**The problem:**
Nothing but a number is wanted: the count of lines in the records below that include "because".
(Records supplied)
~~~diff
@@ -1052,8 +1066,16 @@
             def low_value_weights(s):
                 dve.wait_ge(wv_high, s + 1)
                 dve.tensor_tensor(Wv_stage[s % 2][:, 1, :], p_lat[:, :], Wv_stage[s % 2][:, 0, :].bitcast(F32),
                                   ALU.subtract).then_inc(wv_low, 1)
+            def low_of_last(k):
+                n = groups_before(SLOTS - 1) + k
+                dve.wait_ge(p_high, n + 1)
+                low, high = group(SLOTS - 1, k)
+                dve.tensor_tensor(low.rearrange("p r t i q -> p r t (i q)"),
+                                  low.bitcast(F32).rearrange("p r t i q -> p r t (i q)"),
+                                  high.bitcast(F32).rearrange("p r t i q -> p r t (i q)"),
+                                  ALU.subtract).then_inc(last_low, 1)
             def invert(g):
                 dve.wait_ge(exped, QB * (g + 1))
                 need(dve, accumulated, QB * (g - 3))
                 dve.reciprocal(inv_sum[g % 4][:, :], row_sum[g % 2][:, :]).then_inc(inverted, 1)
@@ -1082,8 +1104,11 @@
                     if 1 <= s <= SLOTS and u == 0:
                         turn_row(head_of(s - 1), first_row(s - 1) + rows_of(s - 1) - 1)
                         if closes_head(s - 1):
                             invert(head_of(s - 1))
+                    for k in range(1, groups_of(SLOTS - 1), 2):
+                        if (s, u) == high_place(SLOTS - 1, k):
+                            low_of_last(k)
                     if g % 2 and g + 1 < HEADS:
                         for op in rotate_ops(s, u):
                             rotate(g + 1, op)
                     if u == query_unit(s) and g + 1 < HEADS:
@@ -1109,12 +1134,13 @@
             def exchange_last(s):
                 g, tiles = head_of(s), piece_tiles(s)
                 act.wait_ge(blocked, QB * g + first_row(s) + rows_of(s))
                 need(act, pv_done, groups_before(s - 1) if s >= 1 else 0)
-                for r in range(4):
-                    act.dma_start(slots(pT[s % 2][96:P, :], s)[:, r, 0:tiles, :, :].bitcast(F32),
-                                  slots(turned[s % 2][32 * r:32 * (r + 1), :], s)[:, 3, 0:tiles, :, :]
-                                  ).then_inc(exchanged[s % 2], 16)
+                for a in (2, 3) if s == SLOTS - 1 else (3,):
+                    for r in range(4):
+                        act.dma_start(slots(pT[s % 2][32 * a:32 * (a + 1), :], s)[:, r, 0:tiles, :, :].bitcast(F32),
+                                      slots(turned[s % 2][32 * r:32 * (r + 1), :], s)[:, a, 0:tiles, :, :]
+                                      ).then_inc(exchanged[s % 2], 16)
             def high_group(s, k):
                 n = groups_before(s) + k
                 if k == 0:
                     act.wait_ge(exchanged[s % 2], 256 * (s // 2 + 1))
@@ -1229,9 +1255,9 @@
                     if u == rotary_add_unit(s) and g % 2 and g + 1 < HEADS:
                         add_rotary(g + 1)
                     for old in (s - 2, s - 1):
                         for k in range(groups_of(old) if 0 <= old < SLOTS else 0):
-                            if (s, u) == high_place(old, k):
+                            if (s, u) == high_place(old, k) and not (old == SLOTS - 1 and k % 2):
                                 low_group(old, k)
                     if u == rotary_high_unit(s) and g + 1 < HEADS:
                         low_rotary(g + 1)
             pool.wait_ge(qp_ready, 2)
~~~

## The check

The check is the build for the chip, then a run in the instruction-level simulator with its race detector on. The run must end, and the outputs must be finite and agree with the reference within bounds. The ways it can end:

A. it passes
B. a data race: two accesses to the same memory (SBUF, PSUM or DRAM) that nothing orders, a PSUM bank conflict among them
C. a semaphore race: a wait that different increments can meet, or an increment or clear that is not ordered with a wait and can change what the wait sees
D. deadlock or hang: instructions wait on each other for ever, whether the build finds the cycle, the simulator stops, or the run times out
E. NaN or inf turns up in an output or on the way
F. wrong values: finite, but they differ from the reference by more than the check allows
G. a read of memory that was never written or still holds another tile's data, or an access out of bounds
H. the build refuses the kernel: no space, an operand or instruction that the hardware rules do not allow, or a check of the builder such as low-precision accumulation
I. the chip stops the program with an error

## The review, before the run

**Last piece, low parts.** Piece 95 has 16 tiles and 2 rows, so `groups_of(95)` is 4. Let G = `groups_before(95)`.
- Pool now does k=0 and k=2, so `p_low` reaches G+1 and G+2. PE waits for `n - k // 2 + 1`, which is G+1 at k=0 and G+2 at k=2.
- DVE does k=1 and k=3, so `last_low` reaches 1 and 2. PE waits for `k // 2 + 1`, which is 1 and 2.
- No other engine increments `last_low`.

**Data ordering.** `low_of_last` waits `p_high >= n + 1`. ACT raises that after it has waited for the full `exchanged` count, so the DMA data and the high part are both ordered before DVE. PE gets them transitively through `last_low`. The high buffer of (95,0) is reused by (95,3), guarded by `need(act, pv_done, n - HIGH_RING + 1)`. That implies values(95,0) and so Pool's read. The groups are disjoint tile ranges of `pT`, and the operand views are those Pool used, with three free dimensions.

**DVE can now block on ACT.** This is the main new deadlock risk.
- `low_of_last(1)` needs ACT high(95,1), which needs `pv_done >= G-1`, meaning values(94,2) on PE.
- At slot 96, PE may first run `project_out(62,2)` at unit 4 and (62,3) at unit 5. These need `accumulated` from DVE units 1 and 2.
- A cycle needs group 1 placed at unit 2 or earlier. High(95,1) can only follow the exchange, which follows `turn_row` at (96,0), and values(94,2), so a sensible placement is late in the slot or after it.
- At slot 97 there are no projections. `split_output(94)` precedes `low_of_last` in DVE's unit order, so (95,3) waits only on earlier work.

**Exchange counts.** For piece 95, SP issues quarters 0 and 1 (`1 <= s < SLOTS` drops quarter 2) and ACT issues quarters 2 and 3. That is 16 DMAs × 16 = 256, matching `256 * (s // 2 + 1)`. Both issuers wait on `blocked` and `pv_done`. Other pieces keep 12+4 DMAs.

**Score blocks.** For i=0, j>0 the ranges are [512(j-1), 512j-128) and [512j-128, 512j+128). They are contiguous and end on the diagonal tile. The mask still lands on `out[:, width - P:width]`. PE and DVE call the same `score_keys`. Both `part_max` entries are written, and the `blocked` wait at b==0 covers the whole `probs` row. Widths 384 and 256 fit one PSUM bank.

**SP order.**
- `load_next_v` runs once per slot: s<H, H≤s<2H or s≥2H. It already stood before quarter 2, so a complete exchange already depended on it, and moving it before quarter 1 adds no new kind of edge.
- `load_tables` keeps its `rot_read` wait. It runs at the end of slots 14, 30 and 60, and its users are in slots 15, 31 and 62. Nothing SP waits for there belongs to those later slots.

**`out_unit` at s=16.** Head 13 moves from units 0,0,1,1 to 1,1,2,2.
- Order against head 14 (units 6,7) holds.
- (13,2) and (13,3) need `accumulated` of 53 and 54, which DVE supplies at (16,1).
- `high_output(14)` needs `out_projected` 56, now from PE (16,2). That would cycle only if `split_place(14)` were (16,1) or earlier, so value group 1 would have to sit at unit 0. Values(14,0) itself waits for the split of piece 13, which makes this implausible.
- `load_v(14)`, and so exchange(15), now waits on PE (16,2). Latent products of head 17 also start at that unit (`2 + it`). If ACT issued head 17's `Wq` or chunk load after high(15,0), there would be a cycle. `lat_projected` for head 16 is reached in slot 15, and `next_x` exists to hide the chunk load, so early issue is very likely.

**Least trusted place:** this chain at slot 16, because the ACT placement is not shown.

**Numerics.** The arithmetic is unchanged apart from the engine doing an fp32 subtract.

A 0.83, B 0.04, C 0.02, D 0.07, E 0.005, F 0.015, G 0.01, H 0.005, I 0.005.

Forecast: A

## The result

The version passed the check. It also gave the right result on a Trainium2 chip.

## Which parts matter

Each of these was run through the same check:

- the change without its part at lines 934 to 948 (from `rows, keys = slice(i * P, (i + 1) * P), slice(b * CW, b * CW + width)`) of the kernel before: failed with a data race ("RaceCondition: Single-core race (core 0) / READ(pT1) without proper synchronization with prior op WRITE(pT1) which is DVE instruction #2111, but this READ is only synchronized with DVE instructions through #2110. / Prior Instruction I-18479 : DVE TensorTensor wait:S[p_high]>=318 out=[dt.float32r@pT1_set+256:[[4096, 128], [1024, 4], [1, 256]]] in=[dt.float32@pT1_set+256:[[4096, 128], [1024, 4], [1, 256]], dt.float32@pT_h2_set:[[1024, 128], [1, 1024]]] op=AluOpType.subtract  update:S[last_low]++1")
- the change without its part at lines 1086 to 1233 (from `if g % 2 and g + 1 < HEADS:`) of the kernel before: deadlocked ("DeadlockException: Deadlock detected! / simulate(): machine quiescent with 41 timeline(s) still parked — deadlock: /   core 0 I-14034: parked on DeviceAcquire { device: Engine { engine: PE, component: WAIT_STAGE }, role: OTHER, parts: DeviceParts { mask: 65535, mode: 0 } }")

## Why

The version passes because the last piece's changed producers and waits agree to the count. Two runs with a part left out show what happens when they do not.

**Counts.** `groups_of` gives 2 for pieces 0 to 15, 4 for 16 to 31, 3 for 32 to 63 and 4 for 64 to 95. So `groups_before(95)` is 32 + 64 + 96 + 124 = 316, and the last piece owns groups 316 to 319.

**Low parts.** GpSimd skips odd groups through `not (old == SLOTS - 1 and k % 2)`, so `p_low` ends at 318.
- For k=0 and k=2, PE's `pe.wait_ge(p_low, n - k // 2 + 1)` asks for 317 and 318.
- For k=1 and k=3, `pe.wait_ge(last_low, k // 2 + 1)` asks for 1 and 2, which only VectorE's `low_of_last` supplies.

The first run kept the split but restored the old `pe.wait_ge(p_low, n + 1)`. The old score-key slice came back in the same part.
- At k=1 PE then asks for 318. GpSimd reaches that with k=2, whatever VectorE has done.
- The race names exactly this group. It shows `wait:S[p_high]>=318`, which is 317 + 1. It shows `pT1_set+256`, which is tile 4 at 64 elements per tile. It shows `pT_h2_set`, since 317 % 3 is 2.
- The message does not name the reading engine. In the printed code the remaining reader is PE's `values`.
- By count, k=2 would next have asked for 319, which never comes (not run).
(End Records supplied)
**Answer space:**
2